** Opening Input for this task block **
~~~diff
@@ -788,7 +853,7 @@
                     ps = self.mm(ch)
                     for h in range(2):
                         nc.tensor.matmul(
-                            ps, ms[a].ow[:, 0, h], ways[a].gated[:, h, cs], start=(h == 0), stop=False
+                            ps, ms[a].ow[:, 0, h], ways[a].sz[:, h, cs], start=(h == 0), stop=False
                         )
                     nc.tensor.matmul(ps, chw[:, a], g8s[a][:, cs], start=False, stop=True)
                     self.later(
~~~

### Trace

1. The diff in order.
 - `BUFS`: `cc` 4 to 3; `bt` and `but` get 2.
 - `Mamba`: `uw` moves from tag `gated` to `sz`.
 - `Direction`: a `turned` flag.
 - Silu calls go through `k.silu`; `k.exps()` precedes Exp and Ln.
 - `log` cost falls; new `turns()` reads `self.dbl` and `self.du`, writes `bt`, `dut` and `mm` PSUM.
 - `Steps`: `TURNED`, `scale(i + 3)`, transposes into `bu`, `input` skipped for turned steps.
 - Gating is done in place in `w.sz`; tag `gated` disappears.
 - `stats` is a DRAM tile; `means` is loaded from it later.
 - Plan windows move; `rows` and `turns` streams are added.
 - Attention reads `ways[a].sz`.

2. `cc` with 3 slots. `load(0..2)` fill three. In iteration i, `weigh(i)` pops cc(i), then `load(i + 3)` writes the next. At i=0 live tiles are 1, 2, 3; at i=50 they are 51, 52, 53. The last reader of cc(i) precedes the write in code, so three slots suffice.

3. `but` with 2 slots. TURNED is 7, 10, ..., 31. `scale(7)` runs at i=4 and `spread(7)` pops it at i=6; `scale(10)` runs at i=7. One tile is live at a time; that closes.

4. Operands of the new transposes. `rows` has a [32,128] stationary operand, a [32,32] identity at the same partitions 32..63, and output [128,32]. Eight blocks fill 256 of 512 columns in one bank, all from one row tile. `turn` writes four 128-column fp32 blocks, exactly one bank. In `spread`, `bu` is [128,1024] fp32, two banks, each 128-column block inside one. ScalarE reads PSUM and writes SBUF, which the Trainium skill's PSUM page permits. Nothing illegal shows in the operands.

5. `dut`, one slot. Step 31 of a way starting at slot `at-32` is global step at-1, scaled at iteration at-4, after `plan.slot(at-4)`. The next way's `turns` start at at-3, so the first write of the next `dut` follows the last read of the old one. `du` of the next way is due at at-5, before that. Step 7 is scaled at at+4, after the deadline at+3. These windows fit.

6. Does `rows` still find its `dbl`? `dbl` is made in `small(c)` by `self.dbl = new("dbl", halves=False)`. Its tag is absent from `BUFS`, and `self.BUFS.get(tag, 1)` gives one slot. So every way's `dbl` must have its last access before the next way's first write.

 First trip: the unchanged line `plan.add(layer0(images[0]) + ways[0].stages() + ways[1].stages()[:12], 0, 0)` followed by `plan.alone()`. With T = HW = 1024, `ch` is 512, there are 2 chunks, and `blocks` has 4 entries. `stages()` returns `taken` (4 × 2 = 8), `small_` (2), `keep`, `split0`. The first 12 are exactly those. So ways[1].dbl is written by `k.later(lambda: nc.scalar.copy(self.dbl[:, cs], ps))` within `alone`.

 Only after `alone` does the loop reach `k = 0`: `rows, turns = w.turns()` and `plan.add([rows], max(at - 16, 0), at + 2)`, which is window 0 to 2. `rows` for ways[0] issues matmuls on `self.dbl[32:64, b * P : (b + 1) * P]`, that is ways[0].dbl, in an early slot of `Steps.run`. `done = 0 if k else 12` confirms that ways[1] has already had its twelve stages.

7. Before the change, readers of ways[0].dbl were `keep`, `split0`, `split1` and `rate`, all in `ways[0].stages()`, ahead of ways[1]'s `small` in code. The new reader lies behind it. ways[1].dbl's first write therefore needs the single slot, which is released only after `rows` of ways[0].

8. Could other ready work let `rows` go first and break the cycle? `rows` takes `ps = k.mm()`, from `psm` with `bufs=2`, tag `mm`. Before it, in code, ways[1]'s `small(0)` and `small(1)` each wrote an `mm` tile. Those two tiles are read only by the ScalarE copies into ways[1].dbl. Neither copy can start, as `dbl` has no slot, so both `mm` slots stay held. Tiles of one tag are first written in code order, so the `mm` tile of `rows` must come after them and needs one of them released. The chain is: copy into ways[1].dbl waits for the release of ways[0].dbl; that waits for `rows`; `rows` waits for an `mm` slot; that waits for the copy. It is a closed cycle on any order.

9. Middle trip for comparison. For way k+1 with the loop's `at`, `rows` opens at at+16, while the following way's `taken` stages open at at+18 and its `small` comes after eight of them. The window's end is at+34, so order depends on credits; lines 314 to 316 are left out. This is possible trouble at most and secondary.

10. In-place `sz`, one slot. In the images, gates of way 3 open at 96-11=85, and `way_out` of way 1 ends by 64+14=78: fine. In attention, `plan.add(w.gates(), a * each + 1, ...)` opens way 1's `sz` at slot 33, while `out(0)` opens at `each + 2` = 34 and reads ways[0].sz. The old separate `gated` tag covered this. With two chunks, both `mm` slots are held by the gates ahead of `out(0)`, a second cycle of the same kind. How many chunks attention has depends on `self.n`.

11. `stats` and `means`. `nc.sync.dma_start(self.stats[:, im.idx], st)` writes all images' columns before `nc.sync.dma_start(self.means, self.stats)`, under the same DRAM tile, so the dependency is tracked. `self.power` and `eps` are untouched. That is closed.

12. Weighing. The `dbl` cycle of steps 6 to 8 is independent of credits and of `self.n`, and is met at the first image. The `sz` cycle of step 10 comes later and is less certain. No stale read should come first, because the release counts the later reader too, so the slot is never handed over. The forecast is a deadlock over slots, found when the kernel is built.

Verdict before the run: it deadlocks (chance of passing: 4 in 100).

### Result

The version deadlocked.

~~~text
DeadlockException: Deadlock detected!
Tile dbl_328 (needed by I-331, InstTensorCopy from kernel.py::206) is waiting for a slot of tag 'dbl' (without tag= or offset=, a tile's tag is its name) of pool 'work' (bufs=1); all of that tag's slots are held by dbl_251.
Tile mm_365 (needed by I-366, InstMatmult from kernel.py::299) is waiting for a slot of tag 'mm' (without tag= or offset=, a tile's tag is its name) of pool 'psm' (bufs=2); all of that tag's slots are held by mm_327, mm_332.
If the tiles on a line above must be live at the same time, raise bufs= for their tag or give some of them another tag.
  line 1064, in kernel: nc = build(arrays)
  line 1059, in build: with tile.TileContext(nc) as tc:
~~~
** Closing Input for this task block **
To do >>
Lines that hold "done" are the ones to copy, so pick each out from the data.

Exercise result >>
 - Gating is done in place in `w.sz`; tag `gated` disappears.
 Only after `alone` does the loop reach `k = 0`: `rows, turns = w.turns()` and `plan.add([rows], max(at - 16, 0), at + 2)`, which is window 0 to 2. `rows` for ways[0] issues matmuls on `self.dbl[32:64, b * P : (b + 1) * P]`, that is ways[0].dbl, in an early slot of `Steps.run`. `done = 0 if k else 12` confirms that ways[1] has already had its twelve stages.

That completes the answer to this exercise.